Work request —
How many lines below contain the word "does"? Give only the number.

-- Provided data follows --

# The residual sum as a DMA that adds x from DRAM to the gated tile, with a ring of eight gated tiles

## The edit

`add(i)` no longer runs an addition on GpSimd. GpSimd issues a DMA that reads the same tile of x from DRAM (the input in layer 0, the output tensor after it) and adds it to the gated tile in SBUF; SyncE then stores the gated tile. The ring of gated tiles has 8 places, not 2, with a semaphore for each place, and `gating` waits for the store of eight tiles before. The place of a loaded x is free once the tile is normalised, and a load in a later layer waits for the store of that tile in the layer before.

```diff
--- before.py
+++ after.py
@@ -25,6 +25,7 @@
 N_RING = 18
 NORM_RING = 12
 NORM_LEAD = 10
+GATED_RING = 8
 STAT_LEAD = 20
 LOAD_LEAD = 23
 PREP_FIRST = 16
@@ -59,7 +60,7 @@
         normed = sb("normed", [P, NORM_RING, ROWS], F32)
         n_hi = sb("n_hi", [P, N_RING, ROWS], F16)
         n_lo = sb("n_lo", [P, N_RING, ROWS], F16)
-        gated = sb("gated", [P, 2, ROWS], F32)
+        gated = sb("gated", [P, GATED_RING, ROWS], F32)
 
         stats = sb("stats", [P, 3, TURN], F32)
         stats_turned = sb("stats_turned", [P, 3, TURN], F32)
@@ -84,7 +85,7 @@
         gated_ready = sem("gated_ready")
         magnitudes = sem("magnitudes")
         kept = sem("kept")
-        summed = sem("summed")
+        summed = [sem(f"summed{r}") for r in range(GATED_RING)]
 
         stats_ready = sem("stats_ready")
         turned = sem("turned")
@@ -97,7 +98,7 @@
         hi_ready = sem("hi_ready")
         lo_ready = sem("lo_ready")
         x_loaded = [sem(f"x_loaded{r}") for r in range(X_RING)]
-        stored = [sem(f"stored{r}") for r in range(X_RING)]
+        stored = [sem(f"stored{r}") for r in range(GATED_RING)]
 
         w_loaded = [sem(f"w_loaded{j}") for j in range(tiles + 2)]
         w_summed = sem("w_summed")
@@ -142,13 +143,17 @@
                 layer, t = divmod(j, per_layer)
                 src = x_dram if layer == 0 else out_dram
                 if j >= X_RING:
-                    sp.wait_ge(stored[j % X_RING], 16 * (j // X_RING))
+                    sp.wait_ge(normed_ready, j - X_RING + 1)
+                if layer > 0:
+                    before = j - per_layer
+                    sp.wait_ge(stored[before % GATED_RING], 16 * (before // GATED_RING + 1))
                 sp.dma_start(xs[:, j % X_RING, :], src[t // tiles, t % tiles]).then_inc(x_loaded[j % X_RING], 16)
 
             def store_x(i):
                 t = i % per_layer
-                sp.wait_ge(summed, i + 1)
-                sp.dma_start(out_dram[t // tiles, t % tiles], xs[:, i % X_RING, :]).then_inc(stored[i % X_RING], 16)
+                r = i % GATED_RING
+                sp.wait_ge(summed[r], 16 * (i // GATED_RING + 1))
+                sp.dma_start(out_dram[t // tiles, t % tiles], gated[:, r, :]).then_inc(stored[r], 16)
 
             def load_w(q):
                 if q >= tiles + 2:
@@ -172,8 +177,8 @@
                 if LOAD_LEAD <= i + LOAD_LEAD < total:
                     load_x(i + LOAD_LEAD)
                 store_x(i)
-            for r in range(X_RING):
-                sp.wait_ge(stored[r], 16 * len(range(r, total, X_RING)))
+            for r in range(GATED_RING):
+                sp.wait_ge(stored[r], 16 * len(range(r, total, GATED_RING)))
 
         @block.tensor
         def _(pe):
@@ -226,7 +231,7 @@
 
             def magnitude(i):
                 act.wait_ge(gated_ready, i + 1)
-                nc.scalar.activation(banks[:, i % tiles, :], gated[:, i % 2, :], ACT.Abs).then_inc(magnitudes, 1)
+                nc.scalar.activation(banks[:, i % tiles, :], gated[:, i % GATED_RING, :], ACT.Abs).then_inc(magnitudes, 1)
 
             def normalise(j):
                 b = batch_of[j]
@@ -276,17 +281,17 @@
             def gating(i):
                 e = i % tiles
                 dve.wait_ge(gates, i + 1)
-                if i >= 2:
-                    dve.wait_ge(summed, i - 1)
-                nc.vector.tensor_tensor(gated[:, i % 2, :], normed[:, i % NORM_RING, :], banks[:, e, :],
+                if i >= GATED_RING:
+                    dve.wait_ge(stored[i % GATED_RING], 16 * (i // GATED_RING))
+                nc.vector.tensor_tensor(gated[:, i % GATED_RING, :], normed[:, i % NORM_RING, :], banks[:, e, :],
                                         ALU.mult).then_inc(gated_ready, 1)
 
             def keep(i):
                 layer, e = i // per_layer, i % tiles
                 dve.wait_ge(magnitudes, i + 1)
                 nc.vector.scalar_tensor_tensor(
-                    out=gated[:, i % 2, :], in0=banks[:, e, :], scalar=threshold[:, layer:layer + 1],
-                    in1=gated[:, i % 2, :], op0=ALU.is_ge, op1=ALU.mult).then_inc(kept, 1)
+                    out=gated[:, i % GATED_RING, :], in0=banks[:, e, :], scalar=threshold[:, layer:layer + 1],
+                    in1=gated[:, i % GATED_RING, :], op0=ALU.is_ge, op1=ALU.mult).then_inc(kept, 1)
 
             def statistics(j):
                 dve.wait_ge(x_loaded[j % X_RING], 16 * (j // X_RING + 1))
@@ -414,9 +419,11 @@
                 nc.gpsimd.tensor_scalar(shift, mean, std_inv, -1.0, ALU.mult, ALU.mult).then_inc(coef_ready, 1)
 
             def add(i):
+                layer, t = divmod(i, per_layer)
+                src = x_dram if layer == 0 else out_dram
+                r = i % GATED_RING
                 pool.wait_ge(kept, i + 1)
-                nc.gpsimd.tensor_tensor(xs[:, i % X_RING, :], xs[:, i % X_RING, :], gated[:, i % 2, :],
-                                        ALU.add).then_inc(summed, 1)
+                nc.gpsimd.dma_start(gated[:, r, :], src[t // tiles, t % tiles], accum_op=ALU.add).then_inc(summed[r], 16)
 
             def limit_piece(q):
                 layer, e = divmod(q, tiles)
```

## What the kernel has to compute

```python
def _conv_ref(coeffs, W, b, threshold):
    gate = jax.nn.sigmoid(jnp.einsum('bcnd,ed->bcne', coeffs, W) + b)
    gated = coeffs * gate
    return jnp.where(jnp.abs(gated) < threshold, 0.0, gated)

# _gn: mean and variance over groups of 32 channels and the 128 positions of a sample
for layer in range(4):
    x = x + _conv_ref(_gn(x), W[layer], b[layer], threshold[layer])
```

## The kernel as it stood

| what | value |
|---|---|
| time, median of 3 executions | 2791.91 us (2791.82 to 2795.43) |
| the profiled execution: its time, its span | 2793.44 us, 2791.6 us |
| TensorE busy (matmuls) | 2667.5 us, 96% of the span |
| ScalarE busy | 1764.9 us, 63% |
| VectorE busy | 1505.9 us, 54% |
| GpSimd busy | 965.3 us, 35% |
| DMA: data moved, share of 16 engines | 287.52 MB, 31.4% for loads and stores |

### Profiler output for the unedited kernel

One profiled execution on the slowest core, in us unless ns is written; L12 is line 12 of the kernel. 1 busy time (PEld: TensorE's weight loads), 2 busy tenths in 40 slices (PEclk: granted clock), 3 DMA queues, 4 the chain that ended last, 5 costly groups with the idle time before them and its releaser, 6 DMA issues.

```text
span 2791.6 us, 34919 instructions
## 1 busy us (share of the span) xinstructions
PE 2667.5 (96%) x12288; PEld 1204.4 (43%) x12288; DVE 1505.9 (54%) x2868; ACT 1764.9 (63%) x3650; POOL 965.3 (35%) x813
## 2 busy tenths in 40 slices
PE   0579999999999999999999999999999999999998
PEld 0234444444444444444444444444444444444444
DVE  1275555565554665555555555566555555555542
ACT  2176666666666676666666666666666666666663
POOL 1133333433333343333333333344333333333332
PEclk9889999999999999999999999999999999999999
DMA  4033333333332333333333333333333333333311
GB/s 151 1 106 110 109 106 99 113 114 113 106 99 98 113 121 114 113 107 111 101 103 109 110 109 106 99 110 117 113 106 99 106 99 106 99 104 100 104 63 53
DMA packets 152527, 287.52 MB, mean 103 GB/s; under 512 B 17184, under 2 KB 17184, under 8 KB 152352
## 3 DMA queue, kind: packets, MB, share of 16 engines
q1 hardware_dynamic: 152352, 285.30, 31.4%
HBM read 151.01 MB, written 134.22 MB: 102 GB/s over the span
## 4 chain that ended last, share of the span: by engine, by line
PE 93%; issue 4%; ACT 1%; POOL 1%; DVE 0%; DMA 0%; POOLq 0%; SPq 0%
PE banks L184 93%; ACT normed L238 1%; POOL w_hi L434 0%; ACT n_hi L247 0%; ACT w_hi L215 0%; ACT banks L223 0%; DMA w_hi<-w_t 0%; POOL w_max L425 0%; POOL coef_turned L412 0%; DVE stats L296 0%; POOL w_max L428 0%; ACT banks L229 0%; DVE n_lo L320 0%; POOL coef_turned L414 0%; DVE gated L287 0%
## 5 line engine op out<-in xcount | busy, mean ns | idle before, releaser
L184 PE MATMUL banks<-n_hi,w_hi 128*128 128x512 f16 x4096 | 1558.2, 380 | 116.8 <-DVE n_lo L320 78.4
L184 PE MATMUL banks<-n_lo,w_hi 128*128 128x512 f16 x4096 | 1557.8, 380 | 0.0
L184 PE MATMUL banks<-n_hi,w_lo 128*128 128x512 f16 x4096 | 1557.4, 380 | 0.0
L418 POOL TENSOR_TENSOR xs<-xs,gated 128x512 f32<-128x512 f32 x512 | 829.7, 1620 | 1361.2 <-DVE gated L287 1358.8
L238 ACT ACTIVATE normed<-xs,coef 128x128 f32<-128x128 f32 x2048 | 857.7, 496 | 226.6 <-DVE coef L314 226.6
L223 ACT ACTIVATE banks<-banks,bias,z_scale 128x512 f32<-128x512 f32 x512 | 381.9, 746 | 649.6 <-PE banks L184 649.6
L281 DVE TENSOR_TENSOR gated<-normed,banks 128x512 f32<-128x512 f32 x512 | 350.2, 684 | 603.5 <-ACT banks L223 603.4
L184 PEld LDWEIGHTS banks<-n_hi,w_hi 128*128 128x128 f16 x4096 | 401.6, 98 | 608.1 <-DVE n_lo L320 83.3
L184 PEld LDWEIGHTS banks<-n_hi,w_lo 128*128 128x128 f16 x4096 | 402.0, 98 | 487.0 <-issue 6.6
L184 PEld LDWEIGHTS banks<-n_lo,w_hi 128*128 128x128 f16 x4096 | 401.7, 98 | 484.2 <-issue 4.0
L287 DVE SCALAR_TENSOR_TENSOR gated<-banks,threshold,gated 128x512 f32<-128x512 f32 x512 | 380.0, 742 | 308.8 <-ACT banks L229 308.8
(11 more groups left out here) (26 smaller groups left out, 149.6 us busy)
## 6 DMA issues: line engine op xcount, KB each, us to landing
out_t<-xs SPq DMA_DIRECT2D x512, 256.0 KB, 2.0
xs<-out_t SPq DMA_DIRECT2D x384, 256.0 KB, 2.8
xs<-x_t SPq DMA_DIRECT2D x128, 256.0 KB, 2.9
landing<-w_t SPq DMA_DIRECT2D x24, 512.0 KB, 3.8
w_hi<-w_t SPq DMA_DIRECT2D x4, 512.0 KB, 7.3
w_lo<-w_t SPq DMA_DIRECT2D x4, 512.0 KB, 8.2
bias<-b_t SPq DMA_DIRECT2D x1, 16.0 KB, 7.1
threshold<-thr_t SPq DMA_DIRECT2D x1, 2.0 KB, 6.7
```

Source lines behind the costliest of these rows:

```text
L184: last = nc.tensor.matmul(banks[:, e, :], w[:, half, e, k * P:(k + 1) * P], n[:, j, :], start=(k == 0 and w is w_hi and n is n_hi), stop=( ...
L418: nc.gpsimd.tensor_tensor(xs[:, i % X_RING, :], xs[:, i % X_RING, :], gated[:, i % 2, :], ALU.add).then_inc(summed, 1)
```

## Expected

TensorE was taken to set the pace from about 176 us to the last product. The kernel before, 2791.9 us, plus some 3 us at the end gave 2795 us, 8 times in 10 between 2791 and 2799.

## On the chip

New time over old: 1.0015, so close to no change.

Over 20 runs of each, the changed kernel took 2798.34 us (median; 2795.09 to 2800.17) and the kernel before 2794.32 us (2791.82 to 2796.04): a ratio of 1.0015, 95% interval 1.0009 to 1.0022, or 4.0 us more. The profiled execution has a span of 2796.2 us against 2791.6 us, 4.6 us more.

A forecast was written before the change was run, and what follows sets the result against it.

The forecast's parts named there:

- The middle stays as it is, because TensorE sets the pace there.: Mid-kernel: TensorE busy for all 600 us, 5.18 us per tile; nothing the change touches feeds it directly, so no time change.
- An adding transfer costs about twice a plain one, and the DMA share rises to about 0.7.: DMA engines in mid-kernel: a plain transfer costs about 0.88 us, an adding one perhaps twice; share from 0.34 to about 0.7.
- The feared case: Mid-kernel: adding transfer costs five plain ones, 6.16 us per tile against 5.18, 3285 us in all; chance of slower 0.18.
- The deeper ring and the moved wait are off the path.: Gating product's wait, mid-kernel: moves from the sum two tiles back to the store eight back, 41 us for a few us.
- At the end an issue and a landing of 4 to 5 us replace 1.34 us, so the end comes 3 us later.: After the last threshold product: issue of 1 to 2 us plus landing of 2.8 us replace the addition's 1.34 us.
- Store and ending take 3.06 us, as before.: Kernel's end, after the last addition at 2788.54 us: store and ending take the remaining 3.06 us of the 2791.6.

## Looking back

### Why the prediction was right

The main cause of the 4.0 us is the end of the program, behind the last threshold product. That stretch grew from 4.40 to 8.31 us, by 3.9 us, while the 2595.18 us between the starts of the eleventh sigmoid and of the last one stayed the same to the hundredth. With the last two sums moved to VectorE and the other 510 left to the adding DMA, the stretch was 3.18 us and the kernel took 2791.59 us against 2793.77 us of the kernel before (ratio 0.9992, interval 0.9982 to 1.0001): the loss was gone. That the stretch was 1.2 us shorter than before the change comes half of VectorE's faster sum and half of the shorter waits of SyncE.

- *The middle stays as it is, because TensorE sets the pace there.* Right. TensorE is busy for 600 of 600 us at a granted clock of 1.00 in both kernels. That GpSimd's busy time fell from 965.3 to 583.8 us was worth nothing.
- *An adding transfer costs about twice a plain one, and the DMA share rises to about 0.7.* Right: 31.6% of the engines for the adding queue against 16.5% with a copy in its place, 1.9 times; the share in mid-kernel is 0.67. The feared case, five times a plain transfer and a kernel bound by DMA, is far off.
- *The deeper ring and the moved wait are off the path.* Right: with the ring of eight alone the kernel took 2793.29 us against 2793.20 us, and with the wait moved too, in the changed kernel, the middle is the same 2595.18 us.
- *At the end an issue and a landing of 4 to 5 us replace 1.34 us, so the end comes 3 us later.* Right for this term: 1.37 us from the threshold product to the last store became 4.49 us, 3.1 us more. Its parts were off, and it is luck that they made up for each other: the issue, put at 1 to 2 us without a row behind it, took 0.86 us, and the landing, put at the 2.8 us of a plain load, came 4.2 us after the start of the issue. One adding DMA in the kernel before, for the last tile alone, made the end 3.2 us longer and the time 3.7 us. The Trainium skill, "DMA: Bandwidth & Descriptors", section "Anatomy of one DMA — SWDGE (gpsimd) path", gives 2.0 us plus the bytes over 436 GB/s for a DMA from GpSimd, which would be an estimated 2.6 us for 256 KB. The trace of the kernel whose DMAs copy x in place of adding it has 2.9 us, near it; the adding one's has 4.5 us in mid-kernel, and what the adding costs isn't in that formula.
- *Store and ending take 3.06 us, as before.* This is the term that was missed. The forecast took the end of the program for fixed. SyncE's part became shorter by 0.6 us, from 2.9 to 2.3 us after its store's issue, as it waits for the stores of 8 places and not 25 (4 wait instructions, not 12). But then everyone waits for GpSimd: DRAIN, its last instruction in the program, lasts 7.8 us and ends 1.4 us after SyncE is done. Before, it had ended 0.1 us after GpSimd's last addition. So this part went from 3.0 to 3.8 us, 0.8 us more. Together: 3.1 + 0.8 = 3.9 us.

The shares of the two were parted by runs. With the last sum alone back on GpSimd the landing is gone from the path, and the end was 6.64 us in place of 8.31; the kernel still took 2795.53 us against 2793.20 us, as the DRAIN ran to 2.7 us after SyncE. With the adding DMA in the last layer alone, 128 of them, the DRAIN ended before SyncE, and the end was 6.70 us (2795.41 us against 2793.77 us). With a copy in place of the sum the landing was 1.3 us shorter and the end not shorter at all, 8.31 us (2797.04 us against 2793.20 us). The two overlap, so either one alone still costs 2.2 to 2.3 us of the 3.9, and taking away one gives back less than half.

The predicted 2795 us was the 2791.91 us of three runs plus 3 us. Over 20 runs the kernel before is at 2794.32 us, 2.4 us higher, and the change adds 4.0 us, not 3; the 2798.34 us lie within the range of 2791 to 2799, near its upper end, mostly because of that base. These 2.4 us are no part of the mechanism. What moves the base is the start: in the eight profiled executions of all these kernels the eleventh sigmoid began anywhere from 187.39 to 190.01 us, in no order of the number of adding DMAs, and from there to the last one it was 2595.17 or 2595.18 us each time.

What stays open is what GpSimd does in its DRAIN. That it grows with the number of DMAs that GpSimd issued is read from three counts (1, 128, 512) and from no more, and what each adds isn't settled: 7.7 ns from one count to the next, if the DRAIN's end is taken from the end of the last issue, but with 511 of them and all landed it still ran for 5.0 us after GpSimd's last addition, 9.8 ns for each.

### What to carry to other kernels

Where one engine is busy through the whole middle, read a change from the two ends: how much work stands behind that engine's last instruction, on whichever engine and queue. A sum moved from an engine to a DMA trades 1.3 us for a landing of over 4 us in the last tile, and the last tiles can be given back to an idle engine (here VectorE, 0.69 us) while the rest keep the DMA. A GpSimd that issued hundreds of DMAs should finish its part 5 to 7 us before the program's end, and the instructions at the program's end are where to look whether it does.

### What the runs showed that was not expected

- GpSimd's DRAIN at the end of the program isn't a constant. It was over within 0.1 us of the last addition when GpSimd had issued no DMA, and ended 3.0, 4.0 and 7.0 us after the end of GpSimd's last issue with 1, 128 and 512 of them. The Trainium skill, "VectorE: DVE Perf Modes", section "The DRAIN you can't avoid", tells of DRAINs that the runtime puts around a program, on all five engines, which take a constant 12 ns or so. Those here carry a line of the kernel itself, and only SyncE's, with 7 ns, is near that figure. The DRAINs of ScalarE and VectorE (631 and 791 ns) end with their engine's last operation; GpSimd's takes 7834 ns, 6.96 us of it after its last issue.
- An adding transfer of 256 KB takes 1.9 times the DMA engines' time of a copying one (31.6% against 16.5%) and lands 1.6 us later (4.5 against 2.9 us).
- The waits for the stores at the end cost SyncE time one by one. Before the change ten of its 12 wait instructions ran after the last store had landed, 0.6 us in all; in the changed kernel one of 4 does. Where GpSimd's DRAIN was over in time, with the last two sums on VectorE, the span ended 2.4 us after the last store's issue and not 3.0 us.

-- Provided data concluded --

Solution for this problem —
3